Question

A rocket moves upward, starting from rest with an acceleration of 25.4 m/s^2 for 3.39 s. It runs out of fuel at the end of the 3.39 s, but does not stop. How high does it rise above the ground? Answer in units of m.

Answer 1

Explanation:

Initial speed of the rocket, u = 0

Acceleration of the rocket, $a=25.4\ m/s^2$

Time taken, t = 3.39 s

Let v is the final velocity of the rocket when it runs out of fuels. Using the equation of kinematics as :

$v=u+at$

$v=25.4\times 3.39=86.10\ m/s$    

Let x is the initial position of the rocket.
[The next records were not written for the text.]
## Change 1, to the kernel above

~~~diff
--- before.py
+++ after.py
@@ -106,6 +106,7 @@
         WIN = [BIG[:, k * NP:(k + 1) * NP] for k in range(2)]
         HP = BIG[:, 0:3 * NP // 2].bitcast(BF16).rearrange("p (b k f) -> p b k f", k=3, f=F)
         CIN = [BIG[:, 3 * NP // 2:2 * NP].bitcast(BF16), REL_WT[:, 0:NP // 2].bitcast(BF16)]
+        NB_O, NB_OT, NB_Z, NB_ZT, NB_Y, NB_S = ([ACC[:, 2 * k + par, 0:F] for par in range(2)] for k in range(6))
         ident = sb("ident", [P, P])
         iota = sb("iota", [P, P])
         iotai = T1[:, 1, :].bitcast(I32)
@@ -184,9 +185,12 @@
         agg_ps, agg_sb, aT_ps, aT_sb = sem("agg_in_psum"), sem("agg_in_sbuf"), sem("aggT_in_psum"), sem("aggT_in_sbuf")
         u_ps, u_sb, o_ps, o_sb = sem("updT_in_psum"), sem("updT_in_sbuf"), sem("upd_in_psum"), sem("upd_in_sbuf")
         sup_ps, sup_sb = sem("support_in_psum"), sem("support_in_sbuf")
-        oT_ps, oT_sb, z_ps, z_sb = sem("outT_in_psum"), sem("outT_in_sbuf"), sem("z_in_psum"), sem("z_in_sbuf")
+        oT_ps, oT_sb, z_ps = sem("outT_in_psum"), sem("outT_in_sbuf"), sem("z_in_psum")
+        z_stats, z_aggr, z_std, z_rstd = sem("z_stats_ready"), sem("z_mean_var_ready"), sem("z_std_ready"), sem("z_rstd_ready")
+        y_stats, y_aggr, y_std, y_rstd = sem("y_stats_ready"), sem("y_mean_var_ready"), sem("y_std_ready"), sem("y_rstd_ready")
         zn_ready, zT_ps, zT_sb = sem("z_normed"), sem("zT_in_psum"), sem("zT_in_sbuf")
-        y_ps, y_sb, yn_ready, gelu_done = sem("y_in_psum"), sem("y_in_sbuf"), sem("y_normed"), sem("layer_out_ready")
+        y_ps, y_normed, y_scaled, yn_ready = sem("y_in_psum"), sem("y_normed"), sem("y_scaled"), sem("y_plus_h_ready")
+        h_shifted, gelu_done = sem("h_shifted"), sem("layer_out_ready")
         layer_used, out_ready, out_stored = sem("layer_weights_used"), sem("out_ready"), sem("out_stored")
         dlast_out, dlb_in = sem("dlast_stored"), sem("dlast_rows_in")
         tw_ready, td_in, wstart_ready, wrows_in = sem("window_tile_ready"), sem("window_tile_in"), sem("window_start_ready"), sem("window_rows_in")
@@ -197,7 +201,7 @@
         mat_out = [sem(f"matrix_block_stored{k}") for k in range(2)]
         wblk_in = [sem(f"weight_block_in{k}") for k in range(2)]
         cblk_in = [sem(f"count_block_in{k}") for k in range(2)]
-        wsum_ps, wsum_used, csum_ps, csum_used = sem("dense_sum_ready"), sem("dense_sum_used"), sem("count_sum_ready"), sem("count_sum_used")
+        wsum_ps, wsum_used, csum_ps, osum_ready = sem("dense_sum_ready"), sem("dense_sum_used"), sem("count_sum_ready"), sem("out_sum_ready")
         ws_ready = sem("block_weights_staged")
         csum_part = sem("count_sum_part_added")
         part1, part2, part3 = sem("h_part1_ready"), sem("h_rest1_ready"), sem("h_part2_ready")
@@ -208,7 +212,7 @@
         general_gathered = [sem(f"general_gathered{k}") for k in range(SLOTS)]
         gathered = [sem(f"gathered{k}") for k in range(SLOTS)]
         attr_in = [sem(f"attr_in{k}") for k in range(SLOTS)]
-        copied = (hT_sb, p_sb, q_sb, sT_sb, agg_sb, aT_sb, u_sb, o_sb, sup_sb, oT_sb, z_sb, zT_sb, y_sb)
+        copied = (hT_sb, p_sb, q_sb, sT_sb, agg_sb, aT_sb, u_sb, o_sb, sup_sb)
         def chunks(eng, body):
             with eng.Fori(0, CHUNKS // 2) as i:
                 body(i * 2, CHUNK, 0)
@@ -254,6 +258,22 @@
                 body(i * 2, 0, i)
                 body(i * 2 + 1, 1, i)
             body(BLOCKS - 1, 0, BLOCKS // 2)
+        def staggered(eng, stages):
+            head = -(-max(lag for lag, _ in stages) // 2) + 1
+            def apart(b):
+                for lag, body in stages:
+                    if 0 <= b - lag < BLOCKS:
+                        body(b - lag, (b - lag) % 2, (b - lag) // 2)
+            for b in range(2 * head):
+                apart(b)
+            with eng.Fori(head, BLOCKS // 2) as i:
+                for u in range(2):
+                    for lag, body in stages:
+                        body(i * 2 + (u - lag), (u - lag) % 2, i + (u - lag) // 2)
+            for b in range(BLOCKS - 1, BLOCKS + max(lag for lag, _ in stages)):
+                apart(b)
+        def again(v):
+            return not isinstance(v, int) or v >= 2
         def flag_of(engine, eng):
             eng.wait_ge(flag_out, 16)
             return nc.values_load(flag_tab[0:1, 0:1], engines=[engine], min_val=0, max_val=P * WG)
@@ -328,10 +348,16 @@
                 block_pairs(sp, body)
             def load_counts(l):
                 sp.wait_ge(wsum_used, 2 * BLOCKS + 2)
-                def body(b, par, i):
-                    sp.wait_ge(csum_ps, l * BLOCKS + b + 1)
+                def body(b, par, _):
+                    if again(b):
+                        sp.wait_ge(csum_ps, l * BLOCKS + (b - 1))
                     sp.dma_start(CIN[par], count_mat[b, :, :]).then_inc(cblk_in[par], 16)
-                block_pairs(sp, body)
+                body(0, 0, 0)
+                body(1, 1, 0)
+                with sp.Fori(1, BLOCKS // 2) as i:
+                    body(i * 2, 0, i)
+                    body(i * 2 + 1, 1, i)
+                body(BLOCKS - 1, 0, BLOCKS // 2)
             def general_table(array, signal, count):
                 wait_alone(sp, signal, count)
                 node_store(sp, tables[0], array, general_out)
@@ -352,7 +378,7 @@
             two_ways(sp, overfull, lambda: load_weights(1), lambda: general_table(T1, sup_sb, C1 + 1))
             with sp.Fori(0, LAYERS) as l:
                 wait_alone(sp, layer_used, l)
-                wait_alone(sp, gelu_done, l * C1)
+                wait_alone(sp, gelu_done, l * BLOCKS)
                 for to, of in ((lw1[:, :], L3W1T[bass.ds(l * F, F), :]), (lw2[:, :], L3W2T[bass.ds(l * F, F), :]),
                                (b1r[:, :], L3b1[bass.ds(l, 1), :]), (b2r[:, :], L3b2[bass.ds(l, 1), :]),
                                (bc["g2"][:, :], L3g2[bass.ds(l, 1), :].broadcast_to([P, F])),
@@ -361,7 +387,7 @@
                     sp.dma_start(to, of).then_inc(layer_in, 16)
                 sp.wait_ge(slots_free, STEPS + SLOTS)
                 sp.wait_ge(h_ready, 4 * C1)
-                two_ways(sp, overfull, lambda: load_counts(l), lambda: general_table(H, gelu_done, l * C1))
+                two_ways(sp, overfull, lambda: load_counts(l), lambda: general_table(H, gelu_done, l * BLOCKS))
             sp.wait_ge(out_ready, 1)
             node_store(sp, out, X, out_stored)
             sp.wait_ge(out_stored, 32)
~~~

Using third equation of kinematics as :

$v^2=u^2+2ax_o$

$x_o=\dfrac{v^2}{2a}$

$x_o=\dfrac{86.10^2}{2\times 25.4}=145.92\ m$  

Let $x_o$ is the position at the maximum height. Again using equation of motion as :

$v^2-u^2=2a(x-x_o)$

Now $a=-g$ and v and u will interchange

$u^2=2g(x-x_o)$

$x=x_o+\dfrac{u^2}{2g}$

$x=145.92+\dfrac{(86.10)^2}{2\times 9.8}$

x = 524.14 meters

Hence, this is the required solution.